In certain embodiments of the golf club head 900 that include a separate striking plate attached to the body 913 of the golf club head, the striking plate can be formed of forged maraging steel, maraging stainless steel, or precipitation-hardened (PH) stainless steel. In general, maraging steels have high strength, toughness, and malleability. Being low in carbon, they derive their strength from precipitation of inter-metallic substances other than carbon. The principle alloying element is nickel (15% to nearly 30%). Other alloying elements producing inter-metallic precipitates in these steels include cobalt, molybdenum, and titanium. In one embodiment, the maraging steel contains 18% nickel. Maraging stainless steels have less nickel than maraging steels but include significant chromium to inhibit rust. The chromium augments hardenability despite the reduced nickel content, which ensures the steel can transform to martensite when appropriately heat-treated. In another embodiment, a maraging stainless steel C455 is utilized as the striking plate. In other embodiments, the striking plate is a precipitation hardened stainless steel such as 17-4, 15-5, or 17-7.
The striking plate can be forged by hot press forging using any of the described materials in a progressive series of dies. After forging, the striking plate is subjected to heat-treatment. For example, 17-4 PH stainless steel forgings are heat treated by 1040° C. for 90 minutes and then solution quenched. In another example, C455 or C450 stainless steel forgings are solution heat-treated at 830° C. for 90 minutes and then quenched.
In some embodiments, the body 913 of the golf club head is made from 17-4 steel. However another material such as carbon steel (e.g., 1020, 1030, 8620, or 1040 carbon steel), chrome-molybdenum steel (e.g., 4140 Cr—Mo steel), Ni—Cr—Mo steel (e.g., 8620 Ni—Cr—Mo steel), austenitic stainless steel (e.g., 304, N50, or N60 stainless steel (e.g., 410 stainless steel) can be used.

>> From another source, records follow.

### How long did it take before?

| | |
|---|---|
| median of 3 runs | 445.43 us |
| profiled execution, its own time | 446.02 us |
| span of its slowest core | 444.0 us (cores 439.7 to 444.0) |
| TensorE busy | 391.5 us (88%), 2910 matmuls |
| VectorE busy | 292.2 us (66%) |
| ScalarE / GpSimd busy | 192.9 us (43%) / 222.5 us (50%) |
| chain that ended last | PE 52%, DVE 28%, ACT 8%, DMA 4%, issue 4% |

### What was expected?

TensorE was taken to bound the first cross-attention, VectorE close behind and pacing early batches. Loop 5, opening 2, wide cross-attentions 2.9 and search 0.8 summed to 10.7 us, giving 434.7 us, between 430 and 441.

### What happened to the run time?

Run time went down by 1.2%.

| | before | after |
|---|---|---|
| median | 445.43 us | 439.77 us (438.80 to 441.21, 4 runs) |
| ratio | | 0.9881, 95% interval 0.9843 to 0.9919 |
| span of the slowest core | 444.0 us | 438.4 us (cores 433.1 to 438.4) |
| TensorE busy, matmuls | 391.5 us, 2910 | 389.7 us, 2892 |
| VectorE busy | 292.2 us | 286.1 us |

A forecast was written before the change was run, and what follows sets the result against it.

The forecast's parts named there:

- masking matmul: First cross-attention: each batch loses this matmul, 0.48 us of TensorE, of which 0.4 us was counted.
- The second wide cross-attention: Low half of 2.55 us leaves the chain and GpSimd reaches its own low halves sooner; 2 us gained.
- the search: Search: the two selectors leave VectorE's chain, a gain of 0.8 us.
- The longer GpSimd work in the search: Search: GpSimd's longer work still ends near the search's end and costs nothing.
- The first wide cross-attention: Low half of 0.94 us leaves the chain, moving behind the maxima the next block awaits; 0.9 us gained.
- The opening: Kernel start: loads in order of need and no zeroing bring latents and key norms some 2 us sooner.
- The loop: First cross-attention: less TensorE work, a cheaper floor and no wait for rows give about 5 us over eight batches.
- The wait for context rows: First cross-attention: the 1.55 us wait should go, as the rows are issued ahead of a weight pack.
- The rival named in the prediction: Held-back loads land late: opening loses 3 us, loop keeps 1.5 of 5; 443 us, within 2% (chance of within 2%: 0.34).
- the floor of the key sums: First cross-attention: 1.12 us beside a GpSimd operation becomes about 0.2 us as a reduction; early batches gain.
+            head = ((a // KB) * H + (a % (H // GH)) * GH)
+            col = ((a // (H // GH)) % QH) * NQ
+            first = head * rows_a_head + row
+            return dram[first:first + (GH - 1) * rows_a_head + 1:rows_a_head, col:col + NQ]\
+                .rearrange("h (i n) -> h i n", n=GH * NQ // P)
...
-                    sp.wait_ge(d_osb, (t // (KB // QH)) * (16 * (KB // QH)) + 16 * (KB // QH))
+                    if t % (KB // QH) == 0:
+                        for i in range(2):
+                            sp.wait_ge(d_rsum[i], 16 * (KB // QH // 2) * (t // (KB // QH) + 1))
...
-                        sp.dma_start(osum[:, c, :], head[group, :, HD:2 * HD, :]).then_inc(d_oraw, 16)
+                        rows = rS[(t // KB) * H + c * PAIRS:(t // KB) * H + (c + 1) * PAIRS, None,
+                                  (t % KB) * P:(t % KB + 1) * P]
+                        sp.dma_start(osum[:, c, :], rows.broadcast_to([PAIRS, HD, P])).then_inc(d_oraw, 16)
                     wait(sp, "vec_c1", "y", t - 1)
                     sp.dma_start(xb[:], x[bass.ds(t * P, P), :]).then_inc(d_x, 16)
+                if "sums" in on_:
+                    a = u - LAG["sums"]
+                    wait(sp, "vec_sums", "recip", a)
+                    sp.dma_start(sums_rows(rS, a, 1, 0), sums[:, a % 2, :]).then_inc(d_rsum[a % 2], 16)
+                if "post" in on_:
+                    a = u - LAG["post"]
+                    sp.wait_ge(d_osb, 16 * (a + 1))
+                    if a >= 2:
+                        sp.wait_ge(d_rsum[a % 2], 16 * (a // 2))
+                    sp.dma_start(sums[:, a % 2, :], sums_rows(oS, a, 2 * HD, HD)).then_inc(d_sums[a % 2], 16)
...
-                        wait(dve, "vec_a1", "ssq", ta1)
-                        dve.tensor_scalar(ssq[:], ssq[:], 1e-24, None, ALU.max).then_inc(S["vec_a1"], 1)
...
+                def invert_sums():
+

In addition to those noted above, some examples of metals and metal alloys that can be used to form the components of the parts described include, without limitation: titanium alloys (e.g., 3-2.5, 6-4, SP700, 15-3-3-3, 10-2-3, or other alpha/near alpha, alpha-beta, and beta/near beta titanium alloys), aluminum/aluminum alloys (e.g., 3000 series alloys, 5000 series alloys, 6000 series alloys, such as 6061-T6, and 7000 series alloys, such as 7075), magnesium alloys, copper alloys, and nickel alloys.
In still other embodiments, the body 913 and/or striking plate of the golf club head are made from fiber-reinforced polymeric composite materials, and are not required to be homogeneous. Examples of composite materials and golf club components comprising composite materials are described in U.S. Patent Application Publication No. 2011/0275451, which is incorporated herein by reference in its entirety.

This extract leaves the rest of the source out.